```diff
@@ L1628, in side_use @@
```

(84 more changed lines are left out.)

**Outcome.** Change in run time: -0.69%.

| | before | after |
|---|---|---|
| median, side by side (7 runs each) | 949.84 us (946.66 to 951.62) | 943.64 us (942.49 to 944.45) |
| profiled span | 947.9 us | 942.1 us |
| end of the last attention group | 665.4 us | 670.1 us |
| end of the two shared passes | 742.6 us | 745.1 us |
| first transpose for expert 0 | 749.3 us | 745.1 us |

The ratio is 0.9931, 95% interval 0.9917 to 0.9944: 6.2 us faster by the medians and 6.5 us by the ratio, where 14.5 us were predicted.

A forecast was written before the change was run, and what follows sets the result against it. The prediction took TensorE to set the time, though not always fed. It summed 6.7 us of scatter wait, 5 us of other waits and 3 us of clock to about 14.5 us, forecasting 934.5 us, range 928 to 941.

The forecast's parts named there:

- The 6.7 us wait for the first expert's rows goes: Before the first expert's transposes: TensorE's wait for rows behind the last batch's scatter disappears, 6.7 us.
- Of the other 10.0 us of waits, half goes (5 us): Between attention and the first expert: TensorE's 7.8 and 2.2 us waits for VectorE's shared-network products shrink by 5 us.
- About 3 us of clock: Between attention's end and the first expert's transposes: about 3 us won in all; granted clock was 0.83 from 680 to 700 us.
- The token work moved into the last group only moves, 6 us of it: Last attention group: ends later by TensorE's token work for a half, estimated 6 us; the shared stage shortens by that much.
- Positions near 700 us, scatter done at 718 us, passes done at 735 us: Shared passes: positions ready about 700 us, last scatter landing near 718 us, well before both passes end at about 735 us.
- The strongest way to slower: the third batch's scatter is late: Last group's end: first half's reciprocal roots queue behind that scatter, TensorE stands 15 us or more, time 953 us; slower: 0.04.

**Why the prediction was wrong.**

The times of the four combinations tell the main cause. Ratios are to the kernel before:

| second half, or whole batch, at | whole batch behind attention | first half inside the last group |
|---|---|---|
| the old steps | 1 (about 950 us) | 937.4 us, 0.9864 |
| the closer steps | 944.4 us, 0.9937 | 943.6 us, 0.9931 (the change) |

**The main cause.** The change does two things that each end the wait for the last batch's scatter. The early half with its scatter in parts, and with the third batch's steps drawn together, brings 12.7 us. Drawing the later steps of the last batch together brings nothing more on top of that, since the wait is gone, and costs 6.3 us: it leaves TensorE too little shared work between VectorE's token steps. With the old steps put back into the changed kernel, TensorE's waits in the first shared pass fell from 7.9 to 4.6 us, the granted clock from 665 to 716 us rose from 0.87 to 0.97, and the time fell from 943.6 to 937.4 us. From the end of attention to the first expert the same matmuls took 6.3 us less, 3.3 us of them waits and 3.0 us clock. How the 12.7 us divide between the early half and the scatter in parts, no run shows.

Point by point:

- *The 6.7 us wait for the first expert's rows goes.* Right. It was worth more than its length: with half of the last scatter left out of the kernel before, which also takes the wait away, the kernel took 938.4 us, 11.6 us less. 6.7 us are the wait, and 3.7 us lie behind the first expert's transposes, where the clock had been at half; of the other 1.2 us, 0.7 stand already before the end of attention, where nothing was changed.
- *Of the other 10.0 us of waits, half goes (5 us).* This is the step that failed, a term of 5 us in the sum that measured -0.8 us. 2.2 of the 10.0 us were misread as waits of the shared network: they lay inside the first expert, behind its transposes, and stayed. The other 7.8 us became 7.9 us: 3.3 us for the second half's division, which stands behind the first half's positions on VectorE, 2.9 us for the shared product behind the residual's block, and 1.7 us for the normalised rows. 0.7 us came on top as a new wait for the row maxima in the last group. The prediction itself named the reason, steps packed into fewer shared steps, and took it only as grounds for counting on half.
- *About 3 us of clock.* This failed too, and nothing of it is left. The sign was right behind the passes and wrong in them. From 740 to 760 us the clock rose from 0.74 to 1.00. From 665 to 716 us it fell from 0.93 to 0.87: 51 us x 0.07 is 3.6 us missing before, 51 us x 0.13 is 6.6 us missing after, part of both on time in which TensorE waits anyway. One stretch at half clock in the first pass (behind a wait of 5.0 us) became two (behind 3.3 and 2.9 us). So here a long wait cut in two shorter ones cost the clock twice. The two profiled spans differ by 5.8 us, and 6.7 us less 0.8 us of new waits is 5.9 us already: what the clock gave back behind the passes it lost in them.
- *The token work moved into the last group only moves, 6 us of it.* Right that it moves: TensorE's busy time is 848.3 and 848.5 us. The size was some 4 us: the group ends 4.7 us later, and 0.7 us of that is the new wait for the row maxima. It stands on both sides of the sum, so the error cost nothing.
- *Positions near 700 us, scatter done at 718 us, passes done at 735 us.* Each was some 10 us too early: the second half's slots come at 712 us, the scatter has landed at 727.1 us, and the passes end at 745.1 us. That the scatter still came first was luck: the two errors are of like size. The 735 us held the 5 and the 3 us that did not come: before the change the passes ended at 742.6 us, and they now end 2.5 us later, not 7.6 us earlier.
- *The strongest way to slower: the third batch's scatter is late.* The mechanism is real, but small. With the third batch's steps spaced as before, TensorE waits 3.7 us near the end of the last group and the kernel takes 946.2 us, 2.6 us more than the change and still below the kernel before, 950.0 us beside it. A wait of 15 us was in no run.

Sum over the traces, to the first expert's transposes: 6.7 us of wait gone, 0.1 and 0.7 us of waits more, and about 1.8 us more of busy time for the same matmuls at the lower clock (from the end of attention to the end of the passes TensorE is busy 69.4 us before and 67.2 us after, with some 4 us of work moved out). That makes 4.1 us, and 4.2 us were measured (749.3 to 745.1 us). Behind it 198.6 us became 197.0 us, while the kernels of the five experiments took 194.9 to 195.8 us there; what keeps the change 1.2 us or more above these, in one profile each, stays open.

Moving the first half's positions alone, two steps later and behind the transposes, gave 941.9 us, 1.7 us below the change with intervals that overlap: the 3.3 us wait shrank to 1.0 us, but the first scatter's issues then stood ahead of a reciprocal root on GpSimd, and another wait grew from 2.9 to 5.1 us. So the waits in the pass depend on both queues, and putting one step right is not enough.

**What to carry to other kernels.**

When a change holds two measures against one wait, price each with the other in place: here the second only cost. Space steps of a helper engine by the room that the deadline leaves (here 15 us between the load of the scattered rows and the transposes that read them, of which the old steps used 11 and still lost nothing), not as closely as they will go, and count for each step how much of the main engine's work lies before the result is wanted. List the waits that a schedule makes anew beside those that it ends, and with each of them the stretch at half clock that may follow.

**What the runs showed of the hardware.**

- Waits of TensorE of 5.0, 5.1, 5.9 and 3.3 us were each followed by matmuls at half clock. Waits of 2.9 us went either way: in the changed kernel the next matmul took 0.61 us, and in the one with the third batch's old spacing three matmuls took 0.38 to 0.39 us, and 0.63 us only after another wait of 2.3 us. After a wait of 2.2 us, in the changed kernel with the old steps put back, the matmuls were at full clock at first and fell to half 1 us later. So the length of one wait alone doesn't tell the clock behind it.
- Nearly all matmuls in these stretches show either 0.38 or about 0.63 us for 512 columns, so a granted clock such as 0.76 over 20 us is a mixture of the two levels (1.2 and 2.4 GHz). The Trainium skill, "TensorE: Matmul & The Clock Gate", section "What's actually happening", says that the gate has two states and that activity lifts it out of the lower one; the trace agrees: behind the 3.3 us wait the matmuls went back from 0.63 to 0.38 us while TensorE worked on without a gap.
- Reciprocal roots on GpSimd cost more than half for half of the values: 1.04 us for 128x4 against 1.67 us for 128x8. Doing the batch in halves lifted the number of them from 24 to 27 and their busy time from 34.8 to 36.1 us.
______________________________
**What the task requires**: Take the records above and return, word for word, only the lines that fall from the line with "- *The strongest" to the line with "of the hardware.**", both of them included.

**Solution below**:
- *The strongest way to slower: the third batch's scatter is late.* The mechanism is real, but small. With the third batch's steps spaced as before, TensorE waits 3.7 us near the end of the last group and the kernel takes 946.2 us, 2.6 us more than the change and still below the kernel before, 950.0 us beside it. A wait of 15 us was in no run.

Sum over the traces, to the first expert's transposes: 6.7 us of wait gone, 0.1 and 0.7 us of waits more, and about 1.8 us more of busy time for the same matmuls at the lower clock (from the end of attention to the end of the passes TensorE is busy 69.4 us before and 67.2 us after, with some 4 us of work moved out). That makes 4.1 us, and 4.2 us were measured (749.3 to 745.1 us). Behind it 198.6 us became 197.0 us, while the kernels of the five experiments took 194.9 to 195.8 us there; what keeps the change 1.2 us or more above these, in one profile each, stays open.

Moving the first half's positions alone, two steps later and behind the transposes, gave 941.9 us, 1.7 us below the change with intervals that overlap: the 3.3 us wait shrank to 1.0 us, but the first scatter's issues then stood ahead of a reciprocal root on GpSimd, and another wait grew from 2.9 to 5.1 us. So the waits in the pass depend on both queues, and putting one step right is not enough.

**What to carry to other kernels.**

When a change holds two measures against one wait, price each with the other in place: here the second only cost. Space steps of a helper engine by the room that the deadline leaves (here 15 us between the load of the scattered rows and the transposes that read them, of which the old steps used 11 and still lost nothing), not as closely as they will go, and count for each step how much of the main engine's work lies before the result is wanted. List the waits that a schedule makes anew beside those that it ends, and with each of them the stretch at half clock that may follow.

**What the runs showed of the hardware.**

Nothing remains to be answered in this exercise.